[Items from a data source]
* * * * * * *
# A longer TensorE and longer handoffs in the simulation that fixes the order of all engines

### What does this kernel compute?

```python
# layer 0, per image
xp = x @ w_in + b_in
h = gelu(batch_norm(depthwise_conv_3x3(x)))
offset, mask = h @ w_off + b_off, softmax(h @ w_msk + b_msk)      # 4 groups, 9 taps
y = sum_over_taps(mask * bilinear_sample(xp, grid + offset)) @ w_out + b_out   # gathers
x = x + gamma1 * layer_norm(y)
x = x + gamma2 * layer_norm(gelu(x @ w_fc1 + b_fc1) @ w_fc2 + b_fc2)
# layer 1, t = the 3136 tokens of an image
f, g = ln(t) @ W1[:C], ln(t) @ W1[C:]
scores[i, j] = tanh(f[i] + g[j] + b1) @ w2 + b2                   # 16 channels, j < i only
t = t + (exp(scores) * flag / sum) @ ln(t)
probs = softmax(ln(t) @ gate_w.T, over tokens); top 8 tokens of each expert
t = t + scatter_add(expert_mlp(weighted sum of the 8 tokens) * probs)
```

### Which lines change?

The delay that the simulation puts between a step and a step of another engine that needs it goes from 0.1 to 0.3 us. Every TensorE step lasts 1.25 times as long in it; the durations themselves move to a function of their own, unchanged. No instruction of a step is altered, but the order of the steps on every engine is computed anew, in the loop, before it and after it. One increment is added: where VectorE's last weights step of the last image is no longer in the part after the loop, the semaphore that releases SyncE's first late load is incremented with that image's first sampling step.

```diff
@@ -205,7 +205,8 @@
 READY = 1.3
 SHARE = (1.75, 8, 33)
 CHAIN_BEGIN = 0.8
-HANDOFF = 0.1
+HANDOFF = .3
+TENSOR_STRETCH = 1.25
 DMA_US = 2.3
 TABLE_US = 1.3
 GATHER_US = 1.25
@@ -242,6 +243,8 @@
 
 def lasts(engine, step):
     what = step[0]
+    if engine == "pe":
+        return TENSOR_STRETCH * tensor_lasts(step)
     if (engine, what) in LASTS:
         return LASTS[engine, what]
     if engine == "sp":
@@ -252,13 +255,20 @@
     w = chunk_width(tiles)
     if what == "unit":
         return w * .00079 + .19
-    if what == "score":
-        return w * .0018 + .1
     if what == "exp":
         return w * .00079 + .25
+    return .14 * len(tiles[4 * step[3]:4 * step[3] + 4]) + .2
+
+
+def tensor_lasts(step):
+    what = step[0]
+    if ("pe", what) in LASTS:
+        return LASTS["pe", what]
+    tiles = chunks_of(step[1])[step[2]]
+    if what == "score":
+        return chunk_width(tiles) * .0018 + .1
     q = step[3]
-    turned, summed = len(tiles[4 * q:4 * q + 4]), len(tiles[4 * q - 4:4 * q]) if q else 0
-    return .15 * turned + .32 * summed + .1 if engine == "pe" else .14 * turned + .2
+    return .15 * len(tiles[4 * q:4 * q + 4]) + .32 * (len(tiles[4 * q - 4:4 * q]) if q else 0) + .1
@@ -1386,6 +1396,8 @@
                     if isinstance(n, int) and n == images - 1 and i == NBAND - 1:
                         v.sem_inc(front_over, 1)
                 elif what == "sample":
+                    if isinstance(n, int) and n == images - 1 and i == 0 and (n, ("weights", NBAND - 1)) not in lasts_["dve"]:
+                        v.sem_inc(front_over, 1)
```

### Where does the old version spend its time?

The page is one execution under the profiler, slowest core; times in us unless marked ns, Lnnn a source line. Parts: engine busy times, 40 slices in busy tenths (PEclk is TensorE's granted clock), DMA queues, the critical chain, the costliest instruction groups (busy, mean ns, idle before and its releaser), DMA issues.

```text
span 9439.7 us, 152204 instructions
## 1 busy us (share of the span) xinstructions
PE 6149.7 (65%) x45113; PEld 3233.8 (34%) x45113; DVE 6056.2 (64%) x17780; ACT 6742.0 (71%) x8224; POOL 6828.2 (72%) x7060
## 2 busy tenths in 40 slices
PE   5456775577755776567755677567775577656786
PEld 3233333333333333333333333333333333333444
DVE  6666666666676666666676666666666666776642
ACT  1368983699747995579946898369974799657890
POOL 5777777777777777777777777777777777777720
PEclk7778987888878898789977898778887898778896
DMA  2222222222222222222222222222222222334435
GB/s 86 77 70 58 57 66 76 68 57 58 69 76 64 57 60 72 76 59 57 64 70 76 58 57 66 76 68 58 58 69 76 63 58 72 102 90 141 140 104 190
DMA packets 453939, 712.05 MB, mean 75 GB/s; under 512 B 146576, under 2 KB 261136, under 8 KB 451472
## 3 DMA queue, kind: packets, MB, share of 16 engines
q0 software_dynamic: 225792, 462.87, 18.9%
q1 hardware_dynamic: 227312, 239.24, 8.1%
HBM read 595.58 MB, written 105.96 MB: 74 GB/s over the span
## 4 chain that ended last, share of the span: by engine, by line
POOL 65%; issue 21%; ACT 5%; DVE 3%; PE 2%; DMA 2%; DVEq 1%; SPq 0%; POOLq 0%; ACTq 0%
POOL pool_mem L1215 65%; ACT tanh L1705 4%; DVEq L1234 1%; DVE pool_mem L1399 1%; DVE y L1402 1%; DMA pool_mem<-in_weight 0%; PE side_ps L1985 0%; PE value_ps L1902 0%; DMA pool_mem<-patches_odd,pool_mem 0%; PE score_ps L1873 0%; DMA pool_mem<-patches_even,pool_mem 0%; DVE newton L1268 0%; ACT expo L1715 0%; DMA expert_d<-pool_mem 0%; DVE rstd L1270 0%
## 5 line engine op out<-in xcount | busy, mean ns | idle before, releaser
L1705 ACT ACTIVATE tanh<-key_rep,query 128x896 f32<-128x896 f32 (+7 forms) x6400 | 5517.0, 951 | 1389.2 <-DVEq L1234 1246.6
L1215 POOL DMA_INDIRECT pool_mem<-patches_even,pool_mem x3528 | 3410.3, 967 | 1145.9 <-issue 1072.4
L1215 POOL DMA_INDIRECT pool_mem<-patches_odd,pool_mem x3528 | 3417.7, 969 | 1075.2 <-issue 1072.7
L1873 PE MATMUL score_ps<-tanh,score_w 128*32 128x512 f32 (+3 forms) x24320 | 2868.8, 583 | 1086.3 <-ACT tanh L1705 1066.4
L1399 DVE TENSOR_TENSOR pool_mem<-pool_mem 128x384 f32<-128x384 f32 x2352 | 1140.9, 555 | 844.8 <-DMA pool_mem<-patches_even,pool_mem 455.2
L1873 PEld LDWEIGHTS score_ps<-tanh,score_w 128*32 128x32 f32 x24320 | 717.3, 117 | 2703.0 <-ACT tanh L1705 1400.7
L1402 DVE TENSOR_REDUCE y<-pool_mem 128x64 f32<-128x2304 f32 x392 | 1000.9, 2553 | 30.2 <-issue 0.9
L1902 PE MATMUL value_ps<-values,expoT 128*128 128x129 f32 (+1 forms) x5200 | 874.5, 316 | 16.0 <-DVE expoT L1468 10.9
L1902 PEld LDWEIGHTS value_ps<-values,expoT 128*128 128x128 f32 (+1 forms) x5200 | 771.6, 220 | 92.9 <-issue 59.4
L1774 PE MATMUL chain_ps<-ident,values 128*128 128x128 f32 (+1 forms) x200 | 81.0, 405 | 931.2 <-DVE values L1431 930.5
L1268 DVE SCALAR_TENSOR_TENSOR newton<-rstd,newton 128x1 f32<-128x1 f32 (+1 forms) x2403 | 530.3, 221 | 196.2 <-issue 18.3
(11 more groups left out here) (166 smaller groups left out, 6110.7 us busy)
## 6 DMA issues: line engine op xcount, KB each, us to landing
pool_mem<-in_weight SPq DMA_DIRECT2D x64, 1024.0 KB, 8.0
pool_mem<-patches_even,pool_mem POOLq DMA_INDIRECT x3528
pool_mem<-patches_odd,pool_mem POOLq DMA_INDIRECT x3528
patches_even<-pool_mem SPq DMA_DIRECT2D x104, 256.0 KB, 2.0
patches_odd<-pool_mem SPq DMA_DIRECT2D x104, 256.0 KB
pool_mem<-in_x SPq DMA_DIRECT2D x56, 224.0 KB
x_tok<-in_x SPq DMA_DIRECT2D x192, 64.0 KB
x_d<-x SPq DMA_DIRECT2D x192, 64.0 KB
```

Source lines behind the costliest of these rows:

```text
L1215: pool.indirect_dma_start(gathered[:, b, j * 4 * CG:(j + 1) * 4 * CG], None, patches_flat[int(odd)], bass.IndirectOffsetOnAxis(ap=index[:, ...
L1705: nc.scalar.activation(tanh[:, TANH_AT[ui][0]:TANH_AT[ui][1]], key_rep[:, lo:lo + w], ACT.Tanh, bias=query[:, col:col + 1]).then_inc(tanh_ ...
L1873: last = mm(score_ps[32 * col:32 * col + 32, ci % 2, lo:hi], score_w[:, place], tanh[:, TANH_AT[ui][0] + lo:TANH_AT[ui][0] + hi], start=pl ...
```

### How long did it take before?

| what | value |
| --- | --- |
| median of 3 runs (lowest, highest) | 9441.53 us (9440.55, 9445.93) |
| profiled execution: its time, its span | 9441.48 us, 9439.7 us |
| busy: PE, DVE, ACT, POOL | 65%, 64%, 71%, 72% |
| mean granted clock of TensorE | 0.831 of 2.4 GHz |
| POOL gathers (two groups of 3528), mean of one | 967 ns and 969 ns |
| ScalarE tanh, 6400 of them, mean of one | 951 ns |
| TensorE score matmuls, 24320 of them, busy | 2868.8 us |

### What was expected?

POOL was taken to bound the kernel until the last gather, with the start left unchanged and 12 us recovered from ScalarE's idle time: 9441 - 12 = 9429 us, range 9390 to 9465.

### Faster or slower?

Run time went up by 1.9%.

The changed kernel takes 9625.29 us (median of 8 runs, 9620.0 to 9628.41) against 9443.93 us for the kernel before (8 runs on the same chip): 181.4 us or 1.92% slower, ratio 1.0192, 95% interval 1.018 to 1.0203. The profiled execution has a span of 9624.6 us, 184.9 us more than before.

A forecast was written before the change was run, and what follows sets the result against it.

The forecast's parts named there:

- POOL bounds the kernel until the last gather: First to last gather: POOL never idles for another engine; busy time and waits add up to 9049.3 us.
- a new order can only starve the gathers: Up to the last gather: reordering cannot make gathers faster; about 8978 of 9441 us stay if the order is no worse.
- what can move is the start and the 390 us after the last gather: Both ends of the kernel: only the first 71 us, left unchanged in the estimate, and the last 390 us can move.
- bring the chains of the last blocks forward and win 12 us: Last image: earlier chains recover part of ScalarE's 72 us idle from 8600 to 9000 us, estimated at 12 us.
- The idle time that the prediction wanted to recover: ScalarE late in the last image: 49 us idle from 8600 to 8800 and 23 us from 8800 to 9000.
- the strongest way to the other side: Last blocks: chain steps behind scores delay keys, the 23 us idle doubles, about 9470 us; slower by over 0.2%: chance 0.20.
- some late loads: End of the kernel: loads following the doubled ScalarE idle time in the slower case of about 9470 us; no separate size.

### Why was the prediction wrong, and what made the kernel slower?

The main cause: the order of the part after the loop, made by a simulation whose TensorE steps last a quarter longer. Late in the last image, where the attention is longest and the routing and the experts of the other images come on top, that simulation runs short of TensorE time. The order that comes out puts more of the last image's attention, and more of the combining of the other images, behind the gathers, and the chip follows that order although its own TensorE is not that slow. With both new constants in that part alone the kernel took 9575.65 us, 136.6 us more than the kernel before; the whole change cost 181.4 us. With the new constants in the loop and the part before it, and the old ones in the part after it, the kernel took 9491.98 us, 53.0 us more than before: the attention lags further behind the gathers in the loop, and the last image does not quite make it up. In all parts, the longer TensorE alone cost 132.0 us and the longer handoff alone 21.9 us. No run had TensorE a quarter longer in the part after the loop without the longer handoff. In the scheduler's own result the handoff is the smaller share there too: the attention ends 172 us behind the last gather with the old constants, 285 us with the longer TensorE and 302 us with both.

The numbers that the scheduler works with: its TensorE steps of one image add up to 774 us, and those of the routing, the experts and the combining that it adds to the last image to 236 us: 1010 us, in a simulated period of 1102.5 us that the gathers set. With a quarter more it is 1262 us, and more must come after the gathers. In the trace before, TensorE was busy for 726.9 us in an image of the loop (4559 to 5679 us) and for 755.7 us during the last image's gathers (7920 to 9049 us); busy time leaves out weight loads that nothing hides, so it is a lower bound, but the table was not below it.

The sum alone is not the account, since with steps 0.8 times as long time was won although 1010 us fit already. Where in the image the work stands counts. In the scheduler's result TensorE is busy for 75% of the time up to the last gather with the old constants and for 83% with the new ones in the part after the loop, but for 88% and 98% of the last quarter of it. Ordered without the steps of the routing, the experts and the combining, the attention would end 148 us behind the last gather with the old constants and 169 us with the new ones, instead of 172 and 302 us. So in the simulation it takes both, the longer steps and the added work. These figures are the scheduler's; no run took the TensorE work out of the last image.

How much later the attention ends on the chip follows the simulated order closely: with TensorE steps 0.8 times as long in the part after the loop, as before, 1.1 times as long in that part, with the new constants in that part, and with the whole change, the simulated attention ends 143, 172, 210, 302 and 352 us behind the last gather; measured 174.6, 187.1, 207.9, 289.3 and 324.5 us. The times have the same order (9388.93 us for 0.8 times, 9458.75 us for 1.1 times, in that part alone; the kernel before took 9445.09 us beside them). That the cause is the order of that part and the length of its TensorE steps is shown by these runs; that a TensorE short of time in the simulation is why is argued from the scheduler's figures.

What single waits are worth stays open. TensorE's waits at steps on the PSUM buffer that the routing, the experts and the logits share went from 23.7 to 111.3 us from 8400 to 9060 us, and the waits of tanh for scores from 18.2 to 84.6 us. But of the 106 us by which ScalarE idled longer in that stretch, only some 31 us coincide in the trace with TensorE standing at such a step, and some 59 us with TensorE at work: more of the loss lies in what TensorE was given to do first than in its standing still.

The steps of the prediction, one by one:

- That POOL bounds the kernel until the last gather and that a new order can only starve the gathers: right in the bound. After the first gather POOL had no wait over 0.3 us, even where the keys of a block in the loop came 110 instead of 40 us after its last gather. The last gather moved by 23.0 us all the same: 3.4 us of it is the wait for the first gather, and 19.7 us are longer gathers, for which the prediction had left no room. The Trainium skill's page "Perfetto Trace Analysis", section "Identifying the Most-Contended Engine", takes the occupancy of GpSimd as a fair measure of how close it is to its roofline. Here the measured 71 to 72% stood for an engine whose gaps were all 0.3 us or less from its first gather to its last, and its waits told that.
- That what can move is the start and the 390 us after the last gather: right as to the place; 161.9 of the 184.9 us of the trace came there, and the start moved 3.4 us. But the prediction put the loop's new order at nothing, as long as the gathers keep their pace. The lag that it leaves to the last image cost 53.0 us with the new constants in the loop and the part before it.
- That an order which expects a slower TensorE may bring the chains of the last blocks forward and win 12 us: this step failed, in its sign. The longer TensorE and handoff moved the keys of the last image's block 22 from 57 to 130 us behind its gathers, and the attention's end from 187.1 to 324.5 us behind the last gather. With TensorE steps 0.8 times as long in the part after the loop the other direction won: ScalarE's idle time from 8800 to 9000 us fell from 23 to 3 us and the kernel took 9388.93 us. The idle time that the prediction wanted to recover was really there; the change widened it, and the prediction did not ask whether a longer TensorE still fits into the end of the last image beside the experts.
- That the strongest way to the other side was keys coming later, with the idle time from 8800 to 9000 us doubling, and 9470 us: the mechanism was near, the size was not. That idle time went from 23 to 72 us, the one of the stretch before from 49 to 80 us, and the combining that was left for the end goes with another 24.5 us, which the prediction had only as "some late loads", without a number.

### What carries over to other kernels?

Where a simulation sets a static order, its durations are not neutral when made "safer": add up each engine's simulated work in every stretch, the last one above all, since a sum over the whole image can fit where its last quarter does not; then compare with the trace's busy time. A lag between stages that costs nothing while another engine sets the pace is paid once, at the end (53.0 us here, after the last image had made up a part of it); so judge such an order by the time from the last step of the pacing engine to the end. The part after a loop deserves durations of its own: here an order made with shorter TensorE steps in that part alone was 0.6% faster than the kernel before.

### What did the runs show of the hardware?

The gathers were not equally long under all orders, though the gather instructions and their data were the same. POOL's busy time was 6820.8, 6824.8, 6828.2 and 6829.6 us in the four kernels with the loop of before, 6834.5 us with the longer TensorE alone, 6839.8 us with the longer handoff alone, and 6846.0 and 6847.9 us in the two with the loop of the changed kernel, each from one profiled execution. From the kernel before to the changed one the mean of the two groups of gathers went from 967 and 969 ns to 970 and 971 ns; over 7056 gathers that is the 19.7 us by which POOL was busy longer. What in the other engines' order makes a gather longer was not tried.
* * * * * * *
In which lines of the records does the word "releaser" appear? Copy each of them.

The page is one execution under the profiler, slowest core; times in us unless marked ns, Lnnn a source line. Parts: engine busy times, 40 slices in busy tenths (PEclk is TensorE's granted clock), DMA queues, the critical chain, the costliest instruction groups (busy, mean ns, idle before and its releaser), DMA issues.
## 5 line engine op out<-in xcount | busy, mean ns | idle before, releaser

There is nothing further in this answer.